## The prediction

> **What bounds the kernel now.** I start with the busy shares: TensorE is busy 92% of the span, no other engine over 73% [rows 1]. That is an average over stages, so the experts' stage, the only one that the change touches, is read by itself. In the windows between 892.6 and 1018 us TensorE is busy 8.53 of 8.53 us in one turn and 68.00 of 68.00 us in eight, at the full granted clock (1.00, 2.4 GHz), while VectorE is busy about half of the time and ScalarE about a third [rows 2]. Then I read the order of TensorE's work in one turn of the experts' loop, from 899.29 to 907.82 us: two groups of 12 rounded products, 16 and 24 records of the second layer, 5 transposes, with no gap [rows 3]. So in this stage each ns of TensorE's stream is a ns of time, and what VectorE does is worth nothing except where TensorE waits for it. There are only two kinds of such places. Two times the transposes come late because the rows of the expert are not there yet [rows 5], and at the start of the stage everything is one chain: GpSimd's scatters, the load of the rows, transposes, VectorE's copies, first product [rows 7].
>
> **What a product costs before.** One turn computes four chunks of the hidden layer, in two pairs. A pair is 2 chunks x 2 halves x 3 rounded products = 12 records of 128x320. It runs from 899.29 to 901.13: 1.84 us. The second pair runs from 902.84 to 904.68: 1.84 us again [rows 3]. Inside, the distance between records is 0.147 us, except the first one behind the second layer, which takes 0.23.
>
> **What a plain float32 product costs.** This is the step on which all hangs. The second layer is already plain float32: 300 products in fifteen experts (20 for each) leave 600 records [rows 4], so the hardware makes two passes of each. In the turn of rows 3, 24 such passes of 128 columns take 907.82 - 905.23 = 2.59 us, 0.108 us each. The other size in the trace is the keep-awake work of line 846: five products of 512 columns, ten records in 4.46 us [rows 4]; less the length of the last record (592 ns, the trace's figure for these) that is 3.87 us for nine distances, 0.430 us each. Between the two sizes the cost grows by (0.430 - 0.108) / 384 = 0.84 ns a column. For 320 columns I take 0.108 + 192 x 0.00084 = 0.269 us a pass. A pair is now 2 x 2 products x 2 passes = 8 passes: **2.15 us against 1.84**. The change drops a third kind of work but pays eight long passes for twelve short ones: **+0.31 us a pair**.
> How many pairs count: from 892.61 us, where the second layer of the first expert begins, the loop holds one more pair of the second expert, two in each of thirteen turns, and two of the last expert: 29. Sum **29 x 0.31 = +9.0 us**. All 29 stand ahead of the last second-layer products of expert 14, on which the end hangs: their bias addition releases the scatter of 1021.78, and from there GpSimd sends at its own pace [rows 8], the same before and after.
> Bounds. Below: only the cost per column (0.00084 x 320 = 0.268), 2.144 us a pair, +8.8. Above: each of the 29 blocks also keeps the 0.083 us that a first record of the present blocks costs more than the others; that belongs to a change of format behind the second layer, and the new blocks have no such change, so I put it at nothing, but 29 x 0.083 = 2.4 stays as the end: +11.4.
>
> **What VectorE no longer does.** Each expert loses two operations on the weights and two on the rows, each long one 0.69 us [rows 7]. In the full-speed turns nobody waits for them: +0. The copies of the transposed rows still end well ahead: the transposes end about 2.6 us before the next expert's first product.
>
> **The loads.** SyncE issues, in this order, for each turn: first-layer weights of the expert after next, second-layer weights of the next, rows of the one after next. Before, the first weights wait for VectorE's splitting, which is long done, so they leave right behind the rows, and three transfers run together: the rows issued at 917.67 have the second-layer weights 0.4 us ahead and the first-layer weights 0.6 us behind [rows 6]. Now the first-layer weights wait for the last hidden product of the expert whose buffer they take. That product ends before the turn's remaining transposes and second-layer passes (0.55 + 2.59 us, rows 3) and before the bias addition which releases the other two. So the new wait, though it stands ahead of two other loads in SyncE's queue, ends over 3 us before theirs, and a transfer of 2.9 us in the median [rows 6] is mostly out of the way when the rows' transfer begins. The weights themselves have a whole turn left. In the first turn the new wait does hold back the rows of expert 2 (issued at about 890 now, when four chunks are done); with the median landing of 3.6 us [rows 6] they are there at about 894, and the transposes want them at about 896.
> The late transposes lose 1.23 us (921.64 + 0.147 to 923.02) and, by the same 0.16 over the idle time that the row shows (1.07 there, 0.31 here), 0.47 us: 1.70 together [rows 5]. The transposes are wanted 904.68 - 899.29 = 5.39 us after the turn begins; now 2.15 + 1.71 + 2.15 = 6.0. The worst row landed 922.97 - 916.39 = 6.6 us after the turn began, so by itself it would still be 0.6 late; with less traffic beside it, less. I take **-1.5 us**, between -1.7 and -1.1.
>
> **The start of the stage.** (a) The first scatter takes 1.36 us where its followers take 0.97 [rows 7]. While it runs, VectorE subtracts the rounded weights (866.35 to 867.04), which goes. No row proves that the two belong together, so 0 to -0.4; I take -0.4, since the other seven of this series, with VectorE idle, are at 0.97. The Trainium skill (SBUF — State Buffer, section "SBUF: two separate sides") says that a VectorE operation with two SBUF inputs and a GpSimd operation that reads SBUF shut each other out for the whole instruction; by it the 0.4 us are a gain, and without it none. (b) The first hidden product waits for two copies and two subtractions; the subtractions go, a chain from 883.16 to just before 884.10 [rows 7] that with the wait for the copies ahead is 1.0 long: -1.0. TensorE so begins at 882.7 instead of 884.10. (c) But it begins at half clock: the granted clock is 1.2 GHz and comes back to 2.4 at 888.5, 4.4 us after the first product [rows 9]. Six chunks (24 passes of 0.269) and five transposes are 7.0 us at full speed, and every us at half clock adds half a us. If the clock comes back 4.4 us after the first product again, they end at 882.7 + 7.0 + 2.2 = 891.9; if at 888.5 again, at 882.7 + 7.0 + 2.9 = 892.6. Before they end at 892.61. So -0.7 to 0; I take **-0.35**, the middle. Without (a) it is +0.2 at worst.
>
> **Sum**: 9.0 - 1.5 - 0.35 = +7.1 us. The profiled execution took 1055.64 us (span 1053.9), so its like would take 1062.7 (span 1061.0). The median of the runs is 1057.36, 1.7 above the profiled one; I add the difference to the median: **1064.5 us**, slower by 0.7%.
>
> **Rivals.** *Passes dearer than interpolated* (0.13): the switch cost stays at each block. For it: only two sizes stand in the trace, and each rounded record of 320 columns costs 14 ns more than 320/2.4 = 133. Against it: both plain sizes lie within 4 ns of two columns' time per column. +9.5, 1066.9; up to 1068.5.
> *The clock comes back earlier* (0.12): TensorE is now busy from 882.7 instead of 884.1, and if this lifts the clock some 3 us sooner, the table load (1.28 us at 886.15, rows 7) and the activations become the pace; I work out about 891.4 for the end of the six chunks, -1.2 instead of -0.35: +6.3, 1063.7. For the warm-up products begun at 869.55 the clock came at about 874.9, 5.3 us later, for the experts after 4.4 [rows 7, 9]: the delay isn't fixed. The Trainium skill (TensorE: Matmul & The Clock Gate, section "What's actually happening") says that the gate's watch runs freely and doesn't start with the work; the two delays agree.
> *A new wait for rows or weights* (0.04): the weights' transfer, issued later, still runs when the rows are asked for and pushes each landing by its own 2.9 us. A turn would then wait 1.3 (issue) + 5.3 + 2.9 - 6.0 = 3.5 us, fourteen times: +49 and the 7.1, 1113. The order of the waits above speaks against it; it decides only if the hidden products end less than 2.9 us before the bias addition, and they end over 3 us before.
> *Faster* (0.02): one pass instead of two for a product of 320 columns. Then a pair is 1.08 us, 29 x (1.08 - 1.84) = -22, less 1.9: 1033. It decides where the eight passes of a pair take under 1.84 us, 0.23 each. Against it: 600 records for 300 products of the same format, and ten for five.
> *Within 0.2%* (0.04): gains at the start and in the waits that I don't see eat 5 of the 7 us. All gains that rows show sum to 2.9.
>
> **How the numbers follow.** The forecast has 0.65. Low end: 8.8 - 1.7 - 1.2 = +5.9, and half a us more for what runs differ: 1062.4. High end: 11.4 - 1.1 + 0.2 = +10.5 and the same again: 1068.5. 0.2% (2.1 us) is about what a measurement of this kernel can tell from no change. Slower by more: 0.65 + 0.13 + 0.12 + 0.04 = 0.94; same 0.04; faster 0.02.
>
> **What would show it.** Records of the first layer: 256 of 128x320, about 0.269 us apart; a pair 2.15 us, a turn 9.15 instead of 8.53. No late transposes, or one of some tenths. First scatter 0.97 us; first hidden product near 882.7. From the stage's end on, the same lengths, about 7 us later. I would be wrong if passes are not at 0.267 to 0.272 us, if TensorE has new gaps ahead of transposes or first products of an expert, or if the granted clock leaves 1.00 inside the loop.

WHAT TO PRODUCE ▸ In how many lines of the data above does the word "turns" occur? Only the number is wanted.

TASK RESULT ▸ 2